= Beginning of Section =

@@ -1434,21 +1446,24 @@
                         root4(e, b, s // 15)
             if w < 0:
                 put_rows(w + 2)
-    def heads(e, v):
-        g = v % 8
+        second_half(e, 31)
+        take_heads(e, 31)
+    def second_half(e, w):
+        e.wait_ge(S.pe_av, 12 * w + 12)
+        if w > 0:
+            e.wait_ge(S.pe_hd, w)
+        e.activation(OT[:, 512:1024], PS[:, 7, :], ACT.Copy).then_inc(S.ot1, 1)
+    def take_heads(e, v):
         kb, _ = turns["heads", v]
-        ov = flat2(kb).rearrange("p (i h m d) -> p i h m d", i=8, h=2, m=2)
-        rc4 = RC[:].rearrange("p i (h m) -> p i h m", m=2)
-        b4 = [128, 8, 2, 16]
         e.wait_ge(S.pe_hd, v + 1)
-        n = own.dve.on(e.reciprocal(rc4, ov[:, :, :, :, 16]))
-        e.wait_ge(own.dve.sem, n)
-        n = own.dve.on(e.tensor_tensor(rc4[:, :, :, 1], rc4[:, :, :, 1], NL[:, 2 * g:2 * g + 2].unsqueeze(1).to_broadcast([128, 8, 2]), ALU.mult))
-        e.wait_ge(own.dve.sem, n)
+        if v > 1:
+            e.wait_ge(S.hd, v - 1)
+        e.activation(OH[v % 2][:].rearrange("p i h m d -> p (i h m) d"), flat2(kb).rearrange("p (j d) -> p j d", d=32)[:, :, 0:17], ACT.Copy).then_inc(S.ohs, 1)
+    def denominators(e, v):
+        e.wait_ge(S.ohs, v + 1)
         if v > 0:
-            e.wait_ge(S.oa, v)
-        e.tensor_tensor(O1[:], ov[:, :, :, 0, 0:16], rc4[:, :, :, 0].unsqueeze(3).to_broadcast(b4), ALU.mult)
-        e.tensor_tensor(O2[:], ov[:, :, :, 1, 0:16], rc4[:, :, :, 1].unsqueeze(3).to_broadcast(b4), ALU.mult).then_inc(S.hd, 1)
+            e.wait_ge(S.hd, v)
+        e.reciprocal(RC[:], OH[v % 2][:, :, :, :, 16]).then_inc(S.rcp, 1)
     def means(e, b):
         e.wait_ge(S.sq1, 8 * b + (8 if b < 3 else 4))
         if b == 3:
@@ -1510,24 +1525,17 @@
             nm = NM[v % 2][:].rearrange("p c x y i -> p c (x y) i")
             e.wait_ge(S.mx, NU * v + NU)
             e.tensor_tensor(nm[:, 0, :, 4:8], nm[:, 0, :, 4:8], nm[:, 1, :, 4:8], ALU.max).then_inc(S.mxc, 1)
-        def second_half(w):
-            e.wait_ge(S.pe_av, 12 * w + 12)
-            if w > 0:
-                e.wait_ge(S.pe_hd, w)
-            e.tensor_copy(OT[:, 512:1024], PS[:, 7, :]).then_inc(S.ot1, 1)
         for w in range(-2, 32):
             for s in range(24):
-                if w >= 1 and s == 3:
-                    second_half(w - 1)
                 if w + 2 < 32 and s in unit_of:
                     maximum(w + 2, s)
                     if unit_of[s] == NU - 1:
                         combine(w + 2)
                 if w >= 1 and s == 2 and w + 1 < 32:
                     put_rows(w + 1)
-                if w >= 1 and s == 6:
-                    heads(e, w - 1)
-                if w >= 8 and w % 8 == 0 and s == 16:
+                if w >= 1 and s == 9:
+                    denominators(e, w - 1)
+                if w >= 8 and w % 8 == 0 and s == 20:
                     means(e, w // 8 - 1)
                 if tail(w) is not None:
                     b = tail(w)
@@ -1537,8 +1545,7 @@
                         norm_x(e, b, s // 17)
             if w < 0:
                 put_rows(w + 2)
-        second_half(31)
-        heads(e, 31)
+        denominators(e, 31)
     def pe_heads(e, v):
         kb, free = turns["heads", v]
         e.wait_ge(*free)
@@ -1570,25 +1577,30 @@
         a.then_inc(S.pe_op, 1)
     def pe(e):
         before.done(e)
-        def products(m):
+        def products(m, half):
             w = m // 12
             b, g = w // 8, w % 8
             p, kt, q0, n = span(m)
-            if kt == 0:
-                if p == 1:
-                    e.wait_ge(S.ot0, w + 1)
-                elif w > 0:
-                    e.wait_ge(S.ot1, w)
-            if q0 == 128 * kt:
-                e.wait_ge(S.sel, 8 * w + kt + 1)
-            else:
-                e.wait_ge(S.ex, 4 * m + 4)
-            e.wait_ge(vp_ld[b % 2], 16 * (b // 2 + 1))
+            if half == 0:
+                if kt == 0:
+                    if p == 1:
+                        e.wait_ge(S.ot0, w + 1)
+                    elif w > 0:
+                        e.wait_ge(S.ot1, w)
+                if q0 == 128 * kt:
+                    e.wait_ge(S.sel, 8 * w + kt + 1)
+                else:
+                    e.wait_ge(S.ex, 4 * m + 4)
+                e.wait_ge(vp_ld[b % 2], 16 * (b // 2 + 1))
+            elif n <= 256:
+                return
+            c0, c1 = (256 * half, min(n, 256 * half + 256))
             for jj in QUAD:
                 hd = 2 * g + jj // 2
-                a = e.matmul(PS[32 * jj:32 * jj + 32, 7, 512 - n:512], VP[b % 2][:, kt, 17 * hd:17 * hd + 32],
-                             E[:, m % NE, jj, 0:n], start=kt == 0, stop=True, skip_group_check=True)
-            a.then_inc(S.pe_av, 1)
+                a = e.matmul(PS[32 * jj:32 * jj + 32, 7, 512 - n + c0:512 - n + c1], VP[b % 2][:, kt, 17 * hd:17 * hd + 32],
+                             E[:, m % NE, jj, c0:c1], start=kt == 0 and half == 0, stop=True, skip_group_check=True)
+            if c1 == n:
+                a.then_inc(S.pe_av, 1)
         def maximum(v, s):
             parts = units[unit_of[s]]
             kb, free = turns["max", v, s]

= End of Section =

Work item: All lines in the listing above between the line with "4:8], ALU.max).then_inc(S.mxc, 1)" and the line with "second_half(w - 1)", inclusive, should be set down exactly, and no line outside that range.

Result for this task:
             e.tensor_tensor(nm[:, 0, :, 4:8], nm[:, 0, :, 4:8], nm[:, 1, :, 4:8], ALU.max).then_inc(S.mxc, 1)
-        def second_half(w):
-            e.wait_ge(S.pe_av, 12 * w + 12)
-            if w > 0:
-                e.wait_ge(S.pe_hd, w)
-            e.tensor_copy(OT[:, 512:1024], PS[:, 7, :]).then_inc(S.ot1, 1)
         for w in range(-2, 32):
             for s in range(24):
-                if w >= 1 and s == 3:
-                    second_half(w - 1)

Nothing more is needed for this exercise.